Legislative bill overview

SB 13 requires health insurers in Rhode Island to disclose when they use artificial intelligence in coverage decisions and claims management, and mandates transparency about how these AI systems operate. The bill establishes accountability mechanisms for insurers deploying automated decision-making that affects patient care and reimbursement.

Why is this important

Health insurers increasingly use AI algorithms to deny claims, determine coverage eligibility, and manage utilization—decisions that directly impact patient access to medical care.

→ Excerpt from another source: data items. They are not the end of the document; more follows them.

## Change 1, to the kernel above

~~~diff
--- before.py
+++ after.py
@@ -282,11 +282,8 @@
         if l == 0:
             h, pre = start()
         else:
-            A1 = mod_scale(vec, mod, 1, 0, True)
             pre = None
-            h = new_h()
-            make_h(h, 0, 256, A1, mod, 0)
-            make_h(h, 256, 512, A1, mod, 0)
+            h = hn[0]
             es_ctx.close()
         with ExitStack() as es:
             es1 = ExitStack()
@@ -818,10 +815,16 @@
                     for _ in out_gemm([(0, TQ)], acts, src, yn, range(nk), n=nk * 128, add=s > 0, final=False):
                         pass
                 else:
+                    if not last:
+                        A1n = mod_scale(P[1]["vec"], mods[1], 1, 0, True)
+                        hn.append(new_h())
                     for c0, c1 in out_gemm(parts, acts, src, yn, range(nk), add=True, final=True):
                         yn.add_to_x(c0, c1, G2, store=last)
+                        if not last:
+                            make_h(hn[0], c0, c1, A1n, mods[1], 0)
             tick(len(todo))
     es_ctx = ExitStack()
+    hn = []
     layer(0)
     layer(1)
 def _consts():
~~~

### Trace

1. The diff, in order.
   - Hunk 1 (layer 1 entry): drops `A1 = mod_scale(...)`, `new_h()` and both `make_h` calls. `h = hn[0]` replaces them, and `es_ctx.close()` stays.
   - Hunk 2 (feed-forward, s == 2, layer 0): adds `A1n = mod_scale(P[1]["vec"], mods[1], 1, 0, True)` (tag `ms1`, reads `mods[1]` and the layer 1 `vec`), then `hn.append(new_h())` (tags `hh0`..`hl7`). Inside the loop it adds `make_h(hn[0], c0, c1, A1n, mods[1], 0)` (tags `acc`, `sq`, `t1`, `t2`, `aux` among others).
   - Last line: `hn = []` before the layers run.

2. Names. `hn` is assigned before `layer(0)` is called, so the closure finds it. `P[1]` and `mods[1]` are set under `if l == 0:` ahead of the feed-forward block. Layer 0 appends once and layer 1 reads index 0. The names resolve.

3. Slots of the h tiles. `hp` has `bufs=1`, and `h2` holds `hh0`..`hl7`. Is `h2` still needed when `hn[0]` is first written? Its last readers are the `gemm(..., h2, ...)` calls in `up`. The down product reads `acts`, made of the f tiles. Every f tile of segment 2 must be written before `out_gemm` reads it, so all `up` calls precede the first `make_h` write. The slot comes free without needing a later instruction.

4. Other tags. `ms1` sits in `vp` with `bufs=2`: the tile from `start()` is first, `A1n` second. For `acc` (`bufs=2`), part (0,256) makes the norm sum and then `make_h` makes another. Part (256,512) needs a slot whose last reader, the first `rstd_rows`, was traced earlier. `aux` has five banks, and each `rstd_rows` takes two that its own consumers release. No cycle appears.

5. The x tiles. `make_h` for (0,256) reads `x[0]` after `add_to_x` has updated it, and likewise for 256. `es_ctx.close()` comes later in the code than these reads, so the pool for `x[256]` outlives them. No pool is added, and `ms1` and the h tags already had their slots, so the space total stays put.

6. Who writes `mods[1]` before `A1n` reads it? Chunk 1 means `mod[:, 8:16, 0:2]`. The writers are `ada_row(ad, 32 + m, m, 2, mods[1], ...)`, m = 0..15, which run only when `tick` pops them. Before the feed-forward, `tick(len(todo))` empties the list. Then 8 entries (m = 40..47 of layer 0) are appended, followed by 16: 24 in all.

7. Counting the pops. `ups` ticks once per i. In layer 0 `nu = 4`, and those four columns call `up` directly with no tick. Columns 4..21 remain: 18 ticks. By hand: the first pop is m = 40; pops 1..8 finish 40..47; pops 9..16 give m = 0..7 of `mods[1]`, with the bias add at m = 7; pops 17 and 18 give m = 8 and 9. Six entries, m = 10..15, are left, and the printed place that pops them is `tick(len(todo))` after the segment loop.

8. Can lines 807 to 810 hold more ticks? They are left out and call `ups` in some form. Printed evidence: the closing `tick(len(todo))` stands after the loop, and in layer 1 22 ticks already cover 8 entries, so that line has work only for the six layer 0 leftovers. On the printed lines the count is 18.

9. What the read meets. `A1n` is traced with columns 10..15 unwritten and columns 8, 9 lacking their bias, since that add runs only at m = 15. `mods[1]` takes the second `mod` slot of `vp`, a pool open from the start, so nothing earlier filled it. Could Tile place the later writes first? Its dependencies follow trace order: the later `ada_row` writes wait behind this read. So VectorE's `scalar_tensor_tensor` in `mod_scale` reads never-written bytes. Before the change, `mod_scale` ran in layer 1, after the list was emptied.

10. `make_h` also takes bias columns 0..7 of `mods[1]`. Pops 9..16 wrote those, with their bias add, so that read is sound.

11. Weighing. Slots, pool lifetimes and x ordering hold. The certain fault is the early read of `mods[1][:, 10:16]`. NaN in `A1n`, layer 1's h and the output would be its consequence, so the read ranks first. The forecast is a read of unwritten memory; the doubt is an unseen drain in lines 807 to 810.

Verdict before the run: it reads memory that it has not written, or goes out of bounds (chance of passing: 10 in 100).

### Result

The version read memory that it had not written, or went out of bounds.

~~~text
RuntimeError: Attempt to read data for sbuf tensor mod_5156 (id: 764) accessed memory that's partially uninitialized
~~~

Without transparency requirements, patients and providers cannot understand or challenge these automated denials, potentially trapping them in disputes with algorithmic systems they cannot see. This bill attempts to create visibility into a largely opaque process that affects millions of healthcare decisions annually.

Potential points of contention

  • Implementation burden: Insurers may argue that detailed AI disclosure requirements are operationally complex and costly, potentially raising premiums for consumers
  • Proprietary concerns: Insurance companies often treat their algorithmic models as trade secrets; mandatory transparency could face legal challenges over intellectual property protection
  • Enforcement clarity: The bill's recent amendments (Substitute A) may lack clear enforcement mechanisms, penalties, or definition of what "transparency" concretely requires, making compliance ambiguous
  • AI system complexity: Modern machine learning models operate in ways even their creators struggle to explain ("black box" problem), raising questions about whether meaningful transparency is technically feasible

Compiled from official sources — confirm details with the bill’s official record.